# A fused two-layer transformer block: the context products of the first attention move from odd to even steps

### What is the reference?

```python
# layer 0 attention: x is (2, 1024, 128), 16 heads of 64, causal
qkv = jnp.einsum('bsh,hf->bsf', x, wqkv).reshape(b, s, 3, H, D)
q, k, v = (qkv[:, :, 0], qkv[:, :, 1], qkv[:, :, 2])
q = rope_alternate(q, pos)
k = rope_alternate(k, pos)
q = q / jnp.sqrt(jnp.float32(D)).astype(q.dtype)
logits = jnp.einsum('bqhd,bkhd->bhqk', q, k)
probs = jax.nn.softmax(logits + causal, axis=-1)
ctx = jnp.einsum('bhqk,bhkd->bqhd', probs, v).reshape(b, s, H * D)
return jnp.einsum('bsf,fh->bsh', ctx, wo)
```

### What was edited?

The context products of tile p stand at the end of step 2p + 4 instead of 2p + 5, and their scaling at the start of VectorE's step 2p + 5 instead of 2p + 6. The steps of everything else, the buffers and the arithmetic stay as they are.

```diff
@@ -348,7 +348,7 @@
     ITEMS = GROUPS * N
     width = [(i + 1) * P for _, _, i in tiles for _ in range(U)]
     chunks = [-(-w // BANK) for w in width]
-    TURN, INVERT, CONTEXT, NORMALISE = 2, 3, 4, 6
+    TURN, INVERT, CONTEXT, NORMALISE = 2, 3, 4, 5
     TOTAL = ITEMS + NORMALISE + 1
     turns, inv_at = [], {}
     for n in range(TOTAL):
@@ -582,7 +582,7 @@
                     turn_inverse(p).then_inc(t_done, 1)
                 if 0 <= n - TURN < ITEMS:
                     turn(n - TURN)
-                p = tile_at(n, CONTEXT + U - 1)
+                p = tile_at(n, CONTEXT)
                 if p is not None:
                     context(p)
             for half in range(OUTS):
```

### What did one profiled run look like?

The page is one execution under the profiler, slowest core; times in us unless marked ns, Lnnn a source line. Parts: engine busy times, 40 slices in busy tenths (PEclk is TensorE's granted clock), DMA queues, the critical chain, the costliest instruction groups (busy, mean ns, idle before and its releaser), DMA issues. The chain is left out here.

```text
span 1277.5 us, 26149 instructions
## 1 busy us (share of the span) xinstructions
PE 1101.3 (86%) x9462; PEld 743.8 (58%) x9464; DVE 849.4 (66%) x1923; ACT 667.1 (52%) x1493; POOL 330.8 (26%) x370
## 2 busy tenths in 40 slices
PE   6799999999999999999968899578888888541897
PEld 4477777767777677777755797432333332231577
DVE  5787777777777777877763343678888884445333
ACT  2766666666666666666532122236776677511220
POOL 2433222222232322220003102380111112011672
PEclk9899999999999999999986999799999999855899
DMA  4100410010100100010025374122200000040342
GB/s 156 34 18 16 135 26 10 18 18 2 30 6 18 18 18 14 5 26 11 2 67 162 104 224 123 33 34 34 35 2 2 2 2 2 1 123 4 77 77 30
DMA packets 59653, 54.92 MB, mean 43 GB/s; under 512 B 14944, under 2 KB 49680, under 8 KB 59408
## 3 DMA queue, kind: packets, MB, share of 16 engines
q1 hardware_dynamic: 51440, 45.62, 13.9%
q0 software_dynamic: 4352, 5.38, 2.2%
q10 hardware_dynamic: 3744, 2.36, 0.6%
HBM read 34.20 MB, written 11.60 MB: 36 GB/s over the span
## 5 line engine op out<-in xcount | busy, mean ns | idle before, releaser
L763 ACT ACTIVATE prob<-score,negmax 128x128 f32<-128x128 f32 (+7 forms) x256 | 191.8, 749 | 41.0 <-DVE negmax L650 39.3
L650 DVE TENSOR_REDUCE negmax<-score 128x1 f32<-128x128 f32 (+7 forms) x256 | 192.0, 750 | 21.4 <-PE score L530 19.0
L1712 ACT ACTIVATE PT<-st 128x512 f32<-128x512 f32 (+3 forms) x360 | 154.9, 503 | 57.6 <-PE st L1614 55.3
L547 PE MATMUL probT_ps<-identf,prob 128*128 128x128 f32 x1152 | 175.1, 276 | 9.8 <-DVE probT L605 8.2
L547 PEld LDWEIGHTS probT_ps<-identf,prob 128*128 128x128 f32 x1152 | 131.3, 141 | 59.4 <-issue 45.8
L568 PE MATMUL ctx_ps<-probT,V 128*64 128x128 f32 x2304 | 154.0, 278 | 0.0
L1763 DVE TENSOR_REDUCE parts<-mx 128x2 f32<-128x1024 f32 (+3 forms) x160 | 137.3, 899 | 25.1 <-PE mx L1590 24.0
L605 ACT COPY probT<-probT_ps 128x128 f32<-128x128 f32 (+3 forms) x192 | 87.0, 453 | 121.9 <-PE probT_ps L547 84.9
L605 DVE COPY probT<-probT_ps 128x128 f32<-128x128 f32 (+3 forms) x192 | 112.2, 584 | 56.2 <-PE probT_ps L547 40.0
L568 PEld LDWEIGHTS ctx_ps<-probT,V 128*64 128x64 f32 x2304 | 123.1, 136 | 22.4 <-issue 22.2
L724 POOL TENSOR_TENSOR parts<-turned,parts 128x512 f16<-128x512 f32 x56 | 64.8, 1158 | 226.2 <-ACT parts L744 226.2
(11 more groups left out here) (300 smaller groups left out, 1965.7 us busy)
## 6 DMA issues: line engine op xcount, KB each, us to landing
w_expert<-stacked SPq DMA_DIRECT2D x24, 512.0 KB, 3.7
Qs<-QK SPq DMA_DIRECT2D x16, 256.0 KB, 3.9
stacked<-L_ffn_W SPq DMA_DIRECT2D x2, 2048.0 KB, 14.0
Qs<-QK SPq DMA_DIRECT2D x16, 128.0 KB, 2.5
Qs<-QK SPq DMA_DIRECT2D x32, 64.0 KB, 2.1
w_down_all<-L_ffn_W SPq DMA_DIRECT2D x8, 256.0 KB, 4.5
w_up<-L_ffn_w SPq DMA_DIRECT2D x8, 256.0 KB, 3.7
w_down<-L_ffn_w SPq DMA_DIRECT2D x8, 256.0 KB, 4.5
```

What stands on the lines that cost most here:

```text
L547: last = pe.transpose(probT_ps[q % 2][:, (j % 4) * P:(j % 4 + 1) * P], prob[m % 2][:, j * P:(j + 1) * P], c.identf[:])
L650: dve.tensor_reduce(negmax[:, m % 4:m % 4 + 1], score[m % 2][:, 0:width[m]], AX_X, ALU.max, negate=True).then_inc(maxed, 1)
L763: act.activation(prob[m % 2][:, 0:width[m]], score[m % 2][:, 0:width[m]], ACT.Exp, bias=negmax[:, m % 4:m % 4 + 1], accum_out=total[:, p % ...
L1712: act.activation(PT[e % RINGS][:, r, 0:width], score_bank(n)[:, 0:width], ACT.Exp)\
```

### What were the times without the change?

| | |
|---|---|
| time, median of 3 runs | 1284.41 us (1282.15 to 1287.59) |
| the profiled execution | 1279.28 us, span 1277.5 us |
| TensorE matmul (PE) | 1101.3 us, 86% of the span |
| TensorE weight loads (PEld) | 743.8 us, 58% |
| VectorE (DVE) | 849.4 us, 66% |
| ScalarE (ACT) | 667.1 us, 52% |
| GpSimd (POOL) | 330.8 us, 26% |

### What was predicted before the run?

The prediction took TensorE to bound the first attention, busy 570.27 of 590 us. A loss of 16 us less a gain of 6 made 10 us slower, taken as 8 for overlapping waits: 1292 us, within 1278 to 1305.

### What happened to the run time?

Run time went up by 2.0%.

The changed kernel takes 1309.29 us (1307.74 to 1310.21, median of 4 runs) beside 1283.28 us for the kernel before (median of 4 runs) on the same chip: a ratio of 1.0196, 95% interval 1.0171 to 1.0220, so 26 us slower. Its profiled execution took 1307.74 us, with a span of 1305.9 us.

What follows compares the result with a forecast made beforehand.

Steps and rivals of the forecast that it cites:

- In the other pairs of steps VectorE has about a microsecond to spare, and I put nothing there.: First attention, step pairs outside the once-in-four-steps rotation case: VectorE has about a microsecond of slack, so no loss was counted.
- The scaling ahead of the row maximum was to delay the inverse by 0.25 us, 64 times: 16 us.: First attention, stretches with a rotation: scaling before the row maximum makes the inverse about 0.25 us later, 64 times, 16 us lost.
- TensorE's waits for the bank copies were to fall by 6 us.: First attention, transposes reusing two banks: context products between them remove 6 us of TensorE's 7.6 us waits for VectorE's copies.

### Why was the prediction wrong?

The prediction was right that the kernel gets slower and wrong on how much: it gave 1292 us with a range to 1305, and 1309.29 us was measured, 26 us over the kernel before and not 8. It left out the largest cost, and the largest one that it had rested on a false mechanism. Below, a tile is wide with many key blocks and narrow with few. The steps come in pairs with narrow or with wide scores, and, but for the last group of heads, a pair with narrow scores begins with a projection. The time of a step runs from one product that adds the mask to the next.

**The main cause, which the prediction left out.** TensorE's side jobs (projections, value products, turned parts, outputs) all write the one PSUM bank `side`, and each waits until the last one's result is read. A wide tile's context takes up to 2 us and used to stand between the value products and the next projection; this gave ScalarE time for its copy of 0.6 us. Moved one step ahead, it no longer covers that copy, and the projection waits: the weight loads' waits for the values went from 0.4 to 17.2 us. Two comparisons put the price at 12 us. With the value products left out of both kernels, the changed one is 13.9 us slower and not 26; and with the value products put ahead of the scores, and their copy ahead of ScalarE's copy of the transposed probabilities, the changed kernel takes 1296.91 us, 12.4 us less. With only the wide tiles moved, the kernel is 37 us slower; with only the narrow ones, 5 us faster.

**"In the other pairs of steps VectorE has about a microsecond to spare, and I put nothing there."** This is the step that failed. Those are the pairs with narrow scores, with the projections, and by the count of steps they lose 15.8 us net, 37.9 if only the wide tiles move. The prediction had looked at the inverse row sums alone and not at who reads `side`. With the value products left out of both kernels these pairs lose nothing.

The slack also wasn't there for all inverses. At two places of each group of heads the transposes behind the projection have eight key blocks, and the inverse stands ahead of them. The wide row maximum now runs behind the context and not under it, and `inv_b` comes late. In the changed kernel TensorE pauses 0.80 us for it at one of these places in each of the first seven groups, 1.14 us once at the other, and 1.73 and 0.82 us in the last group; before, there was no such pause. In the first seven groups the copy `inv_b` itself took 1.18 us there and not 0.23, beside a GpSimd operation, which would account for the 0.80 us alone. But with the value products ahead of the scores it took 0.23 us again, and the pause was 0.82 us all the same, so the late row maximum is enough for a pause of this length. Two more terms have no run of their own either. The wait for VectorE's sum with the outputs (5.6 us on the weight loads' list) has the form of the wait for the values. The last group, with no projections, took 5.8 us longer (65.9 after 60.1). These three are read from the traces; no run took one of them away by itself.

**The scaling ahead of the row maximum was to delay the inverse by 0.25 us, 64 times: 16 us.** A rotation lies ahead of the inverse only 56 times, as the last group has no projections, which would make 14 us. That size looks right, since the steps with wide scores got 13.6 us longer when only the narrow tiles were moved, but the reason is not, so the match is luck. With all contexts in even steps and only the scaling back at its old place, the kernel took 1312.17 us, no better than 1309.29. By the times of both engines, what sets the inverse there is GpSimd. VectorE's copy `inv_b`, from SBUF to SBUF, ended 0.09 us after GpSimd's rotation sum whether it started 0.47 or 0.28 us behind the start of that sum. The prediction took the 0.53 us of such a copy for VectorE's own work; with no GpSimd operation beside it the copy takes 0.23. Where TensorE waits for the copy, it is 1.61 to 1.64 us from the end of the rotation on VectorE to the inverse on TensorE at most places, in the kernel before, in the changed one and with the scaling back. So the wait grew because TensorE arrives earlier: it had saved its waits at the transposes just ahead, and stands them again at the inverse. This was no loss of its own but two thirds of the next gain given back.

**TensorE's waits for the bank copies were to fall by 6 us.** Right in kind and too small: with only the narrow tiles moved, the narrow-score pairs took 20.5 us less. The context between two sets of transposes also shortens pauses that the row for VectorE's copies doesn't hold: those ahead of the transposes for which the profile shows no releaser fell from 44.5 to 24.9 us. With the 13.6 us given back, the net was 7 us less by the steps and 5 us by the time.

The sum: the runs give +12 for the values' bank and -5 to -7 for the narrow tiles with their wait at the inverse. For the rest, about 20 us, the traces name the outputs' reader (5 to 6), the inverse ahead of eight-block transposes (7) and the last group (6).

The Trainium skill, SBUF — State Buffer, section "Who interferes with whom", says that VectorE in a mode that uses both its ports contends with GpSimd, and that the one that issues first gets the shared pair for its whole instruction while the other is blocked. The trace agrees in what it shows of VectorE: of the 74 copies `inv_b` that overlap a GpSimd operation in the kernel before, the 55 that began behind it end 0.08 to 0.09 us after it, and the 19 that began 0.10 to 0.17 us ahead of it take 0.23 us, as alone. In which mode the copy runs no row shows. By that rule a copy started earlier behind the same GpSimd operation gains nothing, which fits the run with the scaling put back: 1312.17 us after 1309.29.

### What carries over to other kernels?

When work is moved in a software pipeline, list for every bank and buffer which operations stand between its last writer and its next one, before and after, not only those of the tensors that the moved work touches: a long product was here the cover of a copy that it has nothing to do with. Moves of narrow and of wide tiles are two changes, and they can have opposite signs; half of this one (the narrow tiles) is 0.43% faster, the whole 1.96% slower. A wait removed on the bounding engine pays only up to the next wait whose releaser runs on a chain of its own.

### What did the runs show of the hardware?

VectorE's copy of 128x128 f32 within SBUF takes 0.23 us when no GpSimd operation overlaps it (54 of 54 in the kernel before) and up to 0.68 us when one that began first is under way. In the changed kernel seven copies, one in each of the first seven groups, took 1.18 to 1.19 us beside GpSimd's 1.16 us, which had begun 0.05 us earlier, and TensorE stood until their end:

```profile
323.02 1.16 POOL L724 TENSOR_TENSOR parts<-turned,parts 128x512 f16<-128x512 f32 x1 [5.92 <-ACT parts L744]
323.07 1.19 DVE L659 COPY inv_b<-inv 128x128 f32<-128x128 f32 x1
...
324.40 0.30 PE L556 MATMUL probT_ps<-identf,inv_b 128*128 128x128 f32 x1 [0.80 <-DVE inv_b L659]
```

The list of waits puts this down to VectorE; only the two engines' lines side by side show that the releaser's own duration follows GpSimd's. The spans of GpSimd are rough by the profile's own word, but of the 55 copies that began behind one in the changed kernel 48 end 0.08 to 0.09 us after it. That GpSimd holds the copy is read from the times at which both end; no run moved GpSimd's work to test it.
※
### The task
Copy each line of the material where "lines" is found.

### Solution to the problem
What stands on the lines that cost most here:
The list of waits puts this down to VectorE; only the two engines' lines side by side show that the releaser's own duration follows GpSimd's. The spans of GpSimd are rough by the profile's own word, but of the 55 copies that began behind one in the changed kernel 48 end 0.08 to 0.09 us after it. That GpSimd holds the copy is read from the times at which both end; no run moved GpSimd's work to test it.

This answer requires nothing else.